So, you’ve decided to give up the rat race and start working from home running a craft business. The idea of working for yourself, creating your own hours, and having a much more flexible lifestyle, is appealing to many people. But have you considered how much money you will need to make for this new career choice or side hustle to really work for you?
A lot of people starting new businesses assume that it’s easy to make money and make ends meet. But in order to pay your bills, buy food, and afford any of life’s little luxuries, you will need to make a reasonable salary from your business. How much you need to make will depend on a lot of things, such as the cost of your rent and whether or not you have any dependents living under your roof.
Also see – How to start a craft business
Making money selling crafts is not an easy job. It often requires long hours that you would never have to work if you had a 9-5 office job. Many new craft business owners don’t even last a year before they decide that they can’t make a living this way.
So, how much money can you make with a craft business?
The answer to this question is not simple. But if I could quantify it, I would say that you get out of your business what you put in. In other words, if you are willing to work hard, dedicate yourself to long hours, and give up other time-consuming tasks and hobbies that may interfere, you can make enough to live on. If you are wanting to make some extra money in your spare time, a craft business can help with that as well.

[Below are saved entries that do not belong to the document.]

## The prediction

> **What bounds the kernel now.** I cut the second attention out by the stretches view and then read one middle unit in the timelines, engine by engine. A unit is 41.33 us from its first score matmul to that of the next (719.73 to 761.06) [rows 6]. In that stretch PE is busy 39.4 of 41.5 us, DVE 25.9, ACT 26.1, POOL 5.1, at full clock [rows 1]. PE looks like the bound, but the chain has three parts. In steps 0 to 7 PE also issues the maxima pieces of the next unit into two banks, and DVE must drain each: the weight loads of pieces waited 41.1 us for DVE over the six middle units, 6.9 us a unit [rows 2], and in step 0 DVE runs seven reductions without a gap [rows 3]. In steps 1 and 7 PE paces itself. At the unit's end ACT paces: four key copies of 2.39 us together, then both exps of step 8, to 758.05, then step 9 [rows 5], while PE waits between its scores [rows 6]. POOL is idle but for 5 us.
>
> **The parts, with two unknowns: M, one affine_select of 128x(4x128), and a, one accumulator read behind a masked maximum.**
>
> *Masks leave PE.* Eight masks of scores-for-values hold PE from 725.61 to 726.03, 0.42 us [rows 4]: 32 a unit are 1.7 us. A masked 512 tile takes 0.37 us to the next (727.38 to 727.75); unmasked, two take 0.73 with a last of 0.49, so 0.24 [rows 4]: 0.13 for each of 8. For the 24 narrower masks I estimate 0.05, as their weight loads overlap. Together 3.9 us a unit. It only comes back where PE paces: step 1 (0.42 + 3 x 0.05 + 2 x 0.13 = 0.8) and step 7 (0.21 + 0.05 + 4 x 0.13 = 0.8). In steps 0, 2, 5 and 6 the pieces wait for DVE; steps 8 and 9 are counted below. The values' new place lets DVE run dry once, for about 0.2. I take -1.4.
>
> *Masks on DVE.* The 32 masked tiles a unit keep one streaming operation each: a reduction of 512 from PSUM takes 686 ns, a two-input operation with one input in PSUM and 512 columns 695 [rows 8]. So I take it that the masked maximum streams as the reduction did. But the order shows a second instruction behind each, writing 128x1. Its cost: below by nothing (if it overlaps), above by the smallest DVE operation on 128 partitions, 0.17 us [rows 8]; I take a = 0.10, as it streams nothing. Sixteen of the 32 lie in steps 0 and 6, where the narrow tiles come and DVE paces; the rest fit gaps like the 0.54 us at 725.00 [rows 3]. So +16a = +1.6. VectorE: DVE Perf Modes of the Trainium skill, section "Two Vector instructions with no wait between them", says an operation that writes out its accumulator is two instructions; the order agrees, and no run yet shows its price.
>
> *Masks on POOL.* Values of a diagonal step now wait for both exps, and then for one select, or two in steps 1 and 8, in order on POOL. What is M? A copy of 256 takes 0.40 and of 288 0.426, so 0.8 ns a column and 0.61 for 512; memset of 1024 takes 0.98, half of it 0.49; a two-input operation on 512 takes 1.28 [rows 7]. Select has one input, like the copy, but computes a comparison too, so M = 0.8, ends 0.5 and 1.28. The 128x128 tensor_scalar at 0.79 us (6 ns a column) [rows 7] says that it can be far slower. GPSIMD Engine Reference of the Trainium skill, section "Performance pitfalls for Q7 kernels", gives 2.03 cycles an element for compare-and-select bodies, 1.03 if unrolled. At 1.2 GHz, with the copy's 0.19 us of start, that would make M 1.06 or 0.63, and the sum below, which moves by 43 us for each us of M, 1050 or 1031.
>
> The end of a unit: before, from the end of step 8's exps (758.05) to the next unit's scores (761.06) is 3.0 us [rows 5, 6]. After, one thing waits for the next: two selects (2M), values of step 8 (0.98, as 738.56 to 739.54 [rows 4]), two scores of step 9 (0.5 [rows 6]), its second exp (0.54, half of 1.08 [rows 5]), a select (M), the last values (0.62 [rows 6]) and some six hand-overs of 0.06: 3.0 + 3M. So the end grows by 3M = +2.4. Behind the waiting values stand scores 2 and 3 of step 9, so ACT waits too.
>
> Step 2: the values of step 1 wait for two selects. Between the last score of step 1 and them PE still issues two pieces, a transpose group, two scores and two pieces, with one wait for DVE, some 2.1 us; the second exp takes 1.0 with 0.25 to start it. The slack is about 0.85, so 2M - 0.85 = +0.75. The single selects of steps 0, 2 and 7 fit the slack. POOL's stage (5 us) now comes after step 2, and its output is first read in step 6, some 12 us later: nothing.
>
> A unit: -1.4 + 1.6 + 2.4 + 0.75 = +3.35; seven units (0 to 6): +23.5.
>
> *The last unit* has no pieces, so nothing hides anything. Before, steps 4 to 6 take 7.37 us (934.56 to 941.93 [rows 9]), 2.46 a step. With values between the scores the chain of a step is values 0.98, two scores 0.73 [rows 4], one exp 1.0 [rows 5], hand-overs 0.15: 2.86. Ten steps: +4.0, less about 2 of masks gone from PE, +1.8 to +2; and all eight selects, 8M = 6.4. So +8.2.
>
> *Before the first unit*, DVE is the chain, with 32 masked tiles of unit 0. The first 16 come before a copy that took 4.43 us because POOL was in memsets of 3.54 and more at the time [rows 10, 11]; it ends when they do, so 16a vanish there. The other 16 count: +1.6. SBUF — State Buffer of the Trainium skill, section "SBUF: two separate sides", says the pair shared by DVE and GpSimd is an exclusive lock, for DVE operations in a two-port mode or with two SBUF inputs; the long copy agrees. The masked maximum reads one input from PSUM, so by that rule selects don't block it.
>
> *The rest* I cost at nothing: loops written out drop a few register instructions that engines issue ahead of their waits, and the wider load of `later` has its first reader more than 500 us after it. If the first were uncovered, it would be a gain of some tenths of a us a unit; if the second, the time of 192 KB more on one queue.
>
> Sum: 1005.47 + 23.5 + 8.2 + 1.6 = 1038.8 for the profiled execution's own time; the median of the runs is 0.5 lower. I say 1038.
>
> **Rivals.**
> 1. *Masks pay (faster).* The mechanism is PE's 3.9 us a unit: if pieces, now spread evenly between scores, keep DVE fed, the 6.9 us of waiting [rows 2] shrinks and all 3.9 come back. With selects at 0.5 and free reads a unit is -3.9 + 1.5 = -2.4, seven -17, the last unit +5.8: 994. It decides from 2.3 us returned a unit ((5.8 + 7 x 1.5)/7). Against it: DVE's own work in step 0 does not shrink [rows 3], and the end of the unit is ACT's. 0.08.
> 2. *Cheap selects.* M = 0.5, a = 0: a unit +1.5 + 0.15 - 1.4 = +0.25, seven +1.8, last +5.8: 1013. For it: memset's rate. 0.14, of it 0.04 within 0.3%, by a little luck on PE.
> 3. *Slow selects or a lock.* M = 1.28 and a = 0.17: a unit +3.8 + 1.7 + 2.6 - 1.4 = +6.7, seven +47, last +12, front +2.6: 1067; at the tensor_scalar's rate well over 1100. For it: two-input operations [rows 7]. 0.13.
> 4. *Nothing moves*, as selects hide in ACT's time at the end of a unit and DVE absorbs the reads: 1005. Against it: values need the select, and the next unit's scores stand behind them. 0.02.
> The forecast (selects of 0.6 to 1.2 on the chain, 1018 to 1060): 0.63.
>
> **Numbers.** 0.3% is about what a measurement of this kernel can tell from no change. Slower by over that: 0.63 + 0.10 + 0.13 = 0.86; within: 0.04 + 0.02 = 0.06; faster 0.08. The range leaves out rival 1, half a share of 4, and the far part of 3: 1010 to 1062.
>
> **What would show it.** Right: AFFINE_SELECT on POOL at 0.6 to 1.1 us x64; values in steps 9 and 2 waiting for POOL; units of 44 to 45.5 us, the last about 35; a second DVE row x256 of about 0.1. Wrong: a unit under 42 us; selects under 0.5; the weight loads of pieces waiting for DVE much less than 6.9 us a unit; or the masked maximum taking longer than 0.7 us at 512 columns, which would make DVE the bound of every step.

It may not be a lot. In fact, it will probably be less than what you would make at most other jobs, especially for the first year or two. I’m not going to lie to you–in my first year of business, I only made around $100. But I wasn’t dedicating myself to the task and putting in the work that I could have. It can be done.
Here’s how to make enough money to live off your craft business.
1. Plan ahead
Know what you’re planning to do and how you’re going to do it. Decide how much you want to make in a year, then break that down to how much you need to make a month, week, or even day if that’s easier for you to concentrate on.
You will also need to work out how much you want to make per hour to help you determine prices for your handmade items. Don’t forget to take into account things like the cost of materials and time spent buying materials too.
Once you have priced items, you can figure out how many things you will need to sell in a day in order to make the monthly salary you require for your living expenses and bills. Knowing how many items you need to sell in a day can also help you to plan your productivity levels, because you will also need to make a certain number of items a day in order to keep your shop, Web site, or craft table well-stocked.
2. Make a schedule
One of the hardest things about working for yourself is staying motivated. Being your own boss is not always easy. Getting up early in the morning can seem unnecessary since you’re already at your place of work. Getting dressed can seem pointless too. Why make an effort when no one is going to see you?
First off you need a schedule. Yes, a schedule, as in a calendar. If you don’t plan out your workday, or at the very least plan a rough schedule for the week, you will find it difficult to get anything done. You, and only you, are responsible for every single aspect of this craft business and if you seriously want to make enough money to live on, you will absolutely need to whip yourself into shape.
One way to make a schedule is to choose certain days for certain tasks. For instance, you could reserve Monday to Thursday for creating new stock, Friday for listing that stock online, Saturday for going to the post office, and Sunday for marketing your business. This is just one example of how you can schedule your week. There are infinite options, of course, and you should choose whatever works best for you.
3. Eliminate distractions
Even if you plan to just operate online with your own website, Facebook page, or an Etsy shop, it’s important to stay focused. When friends and family learn you are working from home, they will stop by and interrupt you or ask you to do things for them. If you don’t have a long-term plan in place on how to deal with these interruptions, it’s going to be harder on you. You’ll also want a quiet place to work where you won’t easily be distracted or often interrupted. You don’t have to have an office but it helps if you can dedicate a specific area of your home to work.
Work in an area where you won’t be distracted by things like the TV, the phone, music, or even computer games or social media. If you use social media, E-mail, and Web sites for your business, try to dedicate a specific day, or time of day, to computer use so that you aren’t constantly switching back and forth between crafting and browsing the Internet.
Make sure you tell those you live with what your schedule is and that you expect that to be respected, as it would be with any other job. If you make this a priority from the beginning, family members and friends will be less likely to bother you during work hours.
4. Be professional
Professionalism and good customer service are vital to the success of your craft business. You need to present a professional image to your potential customers at all times. This means you need to be professional in your communication, your photography, your product descriptions, business cards, and your finances.
Good communication with your customers is key. Not only when you are selling at events like craft fairs, flea markets, farmers’ markets, but also with online stores or even your social media replies on Facebook, Instagram, Twitter and Pinterest as well. How you communicate with them can make the difference between a one-time purchaser and a regular, repeat customer. Make sure that you respond to questions in a timely manner. Always be polite and helpful. Customers will come back if they feel like they’ve been treated well and with individual care.
Put these tactics into practice when running your craft business and you will more than likely be able to make enough money to live on. Don’t be discouraged if it takes a few months, or even a year, to work up to a sales level that brings in enough. Keep putting the time and effort in and eventually, you have a successful business and make consistent money.